S12, dissolving 10 mg octacyclic peptide in phosphate buffer with pH=7.4, adding 100 mu L of NSP-SA-NHS (acridine ester) with the concentration of 5 mg/mL, and mixing by vortex;
S13, after vortex mixing uniformly, carrying out reaction at 37 ℃ and 1h, separating and purifying by High Performance Liquid Chromatography (HPLC), wherein a chromatographic column is C18 (CG 12A-8 um,4 x 50 mm), a mobile phase is acetonitrile, and separating and purifying to obtain the mercapto activated octacyclopeptide acridine salt.
Wherein the solid-phase synthesis method of the polypeptide in the step S11 comprises the following steps:
D1, weighing 0.5g Fmoc-Gly-Wang resin (substitution degree is 1.0 mmol/g), swelling with dichloromethane of about 3 times of resin volume for 30 min, and washing with 2 times of N, N-Dimethylformamide (DMF) for 5 times;
After the washing is finished, adding 3 times of volume of 20% 4-methylpiperidine/DMF, oscillating at 25 ℃ for 30min times for deprotection, and washing with DMF for 5 times;
D3, after washing, a small amount of resin is taken, the resin is washed twice by absolute ethyl alcohol, 500 mu L of ninhydrin color development liquid (1.5 g ninhydrin and 5g phenol are added into 50 mL n-butyl alcohol) is added, the reaction is carried out at 110 ℃ for 5min, the resin turns blue to be deprotected, and the next step is carried out; repeating the deprotection reaction of the step D2 if the resin does not turn blue;
d4, adding 1.5 mmol Fmoc-Ser (tBu) -OH to the deprotected resin, adding 1.8 mol of N, N-diisopropylethylamine and 1.67mol of HBTU peptide coupling reagent respectively, dissolving with DMF, reacting 30min, washing with 2 times of volume of DMF for 5 times;
D5, after washing, taking a small amount of resin, washing twice by absolute ethyl alcohol, adding 500 mu L of ninhydrin color-developing solution, reacting at 110 ℃ for 5 min, condensing until the resin is not changed into blue, and carrying out the next step, otherwise repeating the condensation reaction of the step D4;
D6, repeating the step D2, adding the 3 rd protected amino acid, and condensing Fmoc-Cys (OtBu) -OH, fmoc-Ser (tBu) -OH, fmoc-Gly-OH, fmoc-Ser (tBu) -OH and Fmoc-Lys (Trt) -OH according to the step D4-step D5 respectively; after the condensation and deprotection of the linear octapeptide are completed, adding triethylamine for neutralization, and oscillating at room temperature for 12 h to obtain octacyclic peptide;
D7, adding a cutting fluid (the cutting fluid comprises trifluoroacetic acid, water, triisopropylsilane=95% (2.5% (2.5%) and the volume percentage) into the octacyclic peptide, and reacting 2h; after the reaction is finished, adding the mixture into glacial ethyl ether, performing centrifugal precipitation, washing to obtain an octacyclic peptide crude product, purifying by liquid chromatography, collecting target liquid, and performing freeze-drying to obtain octacyclic peptide freeze-dried powder.
Example 2
A method for preparing a homogeneous chemiluminescent procalcitonin detection reagent, which comprises the following steps:
①Fe3O4 Nano-enzyme labeled procalcitonin monoclonal antibody a:
1) Antibody a desalting: desalting the labeled antibody A by using a PD10 desalting column to remove substances interfering with subsequent reactions;
2) Pretreatment of Fe 3O4 nano enzyme: controlling pH to be in the range of 8.6-10.0, carrying out alkaline treatment on Fe 3O4 nano enzyme, and keeping the pH to be maximum on the premise of ensuring that nano particles are stable and not aggregated, thereby being used for efficiently labeling the antibody.

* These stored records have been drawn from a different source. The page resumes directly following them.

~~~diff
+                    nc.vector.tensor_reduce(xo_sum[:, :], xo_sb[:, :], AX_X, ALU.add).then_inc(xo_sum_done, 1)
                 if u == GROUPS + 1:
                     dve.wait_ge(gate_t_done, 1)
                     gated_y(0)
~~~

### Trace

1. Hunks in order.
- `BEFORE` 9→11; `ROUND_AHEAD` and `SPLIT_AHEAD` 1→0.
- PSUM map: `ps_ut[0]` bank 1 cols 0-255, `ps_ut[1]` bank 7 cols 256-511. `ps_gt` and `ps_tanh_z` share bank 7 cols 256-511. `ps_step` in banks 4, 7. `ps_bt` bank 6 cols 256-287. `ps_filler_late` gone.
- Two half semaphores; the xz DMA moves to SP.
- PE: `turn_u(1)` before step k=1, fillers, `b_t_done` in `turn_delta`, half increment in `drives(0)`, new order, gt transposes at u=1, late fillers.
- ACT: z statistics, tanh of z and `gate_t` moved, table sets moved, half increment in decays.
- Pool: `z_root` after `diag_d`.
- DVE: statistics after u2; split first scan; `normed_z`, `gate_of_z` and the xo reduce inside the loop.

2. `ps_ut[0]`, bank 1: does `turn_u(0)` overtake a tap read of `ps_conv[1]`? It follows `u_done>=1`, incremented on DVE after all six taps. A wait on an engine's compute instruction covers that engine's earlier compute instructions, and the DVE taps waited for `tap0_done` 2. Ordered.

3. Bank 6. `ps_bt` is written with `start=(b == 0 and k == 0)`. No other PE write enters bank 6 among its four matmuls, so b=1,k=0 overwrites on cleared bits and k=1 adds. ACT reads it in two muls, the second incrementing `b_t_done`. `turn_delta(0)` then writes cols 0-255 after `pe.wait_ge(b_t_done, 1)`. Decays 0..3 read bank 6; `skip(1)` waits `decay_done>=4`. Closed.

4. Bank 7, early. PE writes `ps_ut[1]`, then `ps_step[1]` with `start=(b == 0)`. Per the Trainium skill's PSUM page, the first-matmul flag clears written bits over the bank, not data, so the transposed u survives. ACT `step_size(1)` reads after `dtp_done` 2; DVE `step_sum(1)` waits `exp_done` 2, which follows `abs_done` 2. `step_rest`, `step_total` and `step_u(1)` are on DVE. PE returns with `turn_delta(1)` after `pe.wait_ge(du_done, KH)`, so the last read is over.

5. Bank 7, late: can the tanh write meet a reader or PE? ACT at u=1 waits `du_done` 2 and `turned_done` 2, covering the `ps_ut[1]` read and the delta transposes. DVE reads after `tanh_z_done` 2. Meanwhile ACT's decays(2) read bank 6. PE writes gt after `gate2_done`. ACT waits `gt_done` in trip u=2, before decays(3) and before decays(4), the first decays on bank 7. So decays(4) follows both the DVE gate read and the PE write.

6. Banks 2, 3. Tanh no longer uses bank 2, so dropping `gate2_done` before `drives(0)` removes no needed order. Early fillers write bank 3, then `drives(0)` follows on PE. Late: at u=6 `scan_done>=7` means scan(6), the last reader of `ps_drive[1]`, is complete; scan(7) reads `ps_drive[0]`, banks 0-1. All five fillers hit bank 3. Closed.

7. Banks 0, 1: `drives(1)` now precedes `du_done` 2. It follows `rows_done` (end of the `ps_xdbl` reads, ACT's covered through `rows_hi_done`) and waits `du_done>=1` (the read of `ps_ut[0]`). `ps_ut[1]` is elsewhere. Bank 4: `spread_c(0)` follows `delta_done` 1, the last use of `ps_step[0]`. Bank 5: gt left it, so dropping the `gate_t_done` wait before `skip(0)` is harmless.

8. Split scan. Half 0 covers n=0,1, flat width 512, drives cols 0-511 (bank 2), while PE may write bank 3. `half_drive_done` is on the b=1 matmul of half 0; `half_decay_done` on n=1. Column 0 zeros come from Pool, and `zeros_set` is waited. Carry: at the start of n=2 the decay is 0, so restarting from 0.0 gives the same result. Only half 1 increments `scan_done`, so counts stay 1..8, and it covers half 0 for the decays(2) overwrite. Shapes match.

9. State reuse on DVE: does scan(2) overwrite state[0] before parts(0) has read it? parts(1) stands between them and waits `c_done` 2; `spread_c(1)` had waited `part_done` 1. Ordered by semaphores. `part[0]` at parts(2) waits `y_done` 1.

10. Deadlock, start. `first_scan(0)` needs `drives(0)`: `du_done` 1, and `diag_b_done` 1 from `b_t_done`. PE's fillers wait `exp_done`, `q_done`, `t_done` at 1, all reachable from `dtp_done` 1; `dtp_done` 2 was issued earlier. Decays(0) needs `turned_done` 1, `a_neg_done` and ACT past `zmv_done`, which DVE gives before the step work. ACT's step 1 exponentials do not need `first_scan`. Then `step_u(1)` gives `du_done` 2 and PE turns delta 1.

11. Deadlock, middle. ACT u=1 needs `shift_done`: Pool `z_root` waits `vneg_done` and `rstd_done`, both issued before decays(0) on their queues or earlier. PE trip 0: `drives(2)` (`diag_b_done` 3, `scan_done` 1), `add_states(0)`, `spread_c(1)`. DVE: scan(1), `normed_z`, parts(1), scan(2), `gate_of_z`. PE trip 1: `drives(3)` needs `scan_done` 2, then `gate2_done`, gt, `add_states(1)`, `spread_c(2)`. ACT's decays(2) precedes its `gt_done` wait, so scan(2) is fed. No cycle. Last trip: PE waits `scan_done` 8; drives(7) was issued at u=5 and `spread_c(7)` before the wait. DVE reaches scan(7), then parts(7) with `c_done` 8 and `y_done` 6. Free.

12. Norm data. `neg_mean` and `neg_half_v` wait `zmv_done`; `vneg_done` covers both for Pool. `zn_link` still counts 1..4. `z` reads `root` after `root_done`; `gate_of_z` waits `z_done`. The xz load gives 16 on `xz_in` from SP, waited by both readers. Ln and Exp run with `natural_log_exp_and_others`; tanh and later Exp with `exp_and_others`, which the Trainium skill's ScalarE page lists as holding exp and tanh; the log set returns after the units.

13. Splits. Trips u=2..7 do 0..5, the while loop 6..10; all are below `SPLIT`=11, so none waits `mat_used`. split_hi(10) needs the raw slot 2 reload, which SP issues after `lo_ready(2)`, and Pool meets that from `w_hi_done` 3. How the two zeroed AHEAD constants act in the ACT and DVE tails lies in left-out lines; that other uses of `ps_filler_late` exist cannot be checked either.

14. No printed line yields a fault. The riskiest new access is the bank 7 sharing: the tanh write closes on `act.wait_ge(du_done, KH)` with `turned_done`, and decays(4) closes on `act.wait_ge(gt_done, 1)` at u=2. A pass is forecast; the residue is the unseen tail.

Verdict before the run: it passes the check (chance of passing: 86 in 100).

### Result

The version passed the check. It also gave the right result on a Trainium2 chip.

3) Labeling reaction: in a proper buffer system, fe 3O4 nano enzyme in alkaline environment is mixed with antibody A solution, mild mixing is carried out for 45 min at 30 ℃, stable non-covalent connection is formed between Fe 3O4 nano enzyme and antibody A, 2 wt% BSA buffer solution is added for sealing, mild mixing is carried out for 45 min at 30 ℃, PBS buffer solution containing 0.05 wt% Tween 20 is used for magnetic separation, washing is carried out for three times, and the mixture is stored in R1 buffer solution.
4) Potency determination and validation: after the coupling is completed, ELISA identification is carried out on the prepared Fe 3O4 nano enzyme marked procalcitonin monoclonal antibody A, and the original specific binding capacity is reserved and the prepared procalcitonin monoclonal antibody A has good enzyme activity.
5) Split charging and preserving: the obtained Fe 3O4 nano enzyme marked procalcitonin monoclonal antibody A is split-packed in a proper R1 buffer solution and stored at a low temperature (such as-20 ℃ or lower) so as to keep the stability of the monoclonal antibody A for subsequent experiments.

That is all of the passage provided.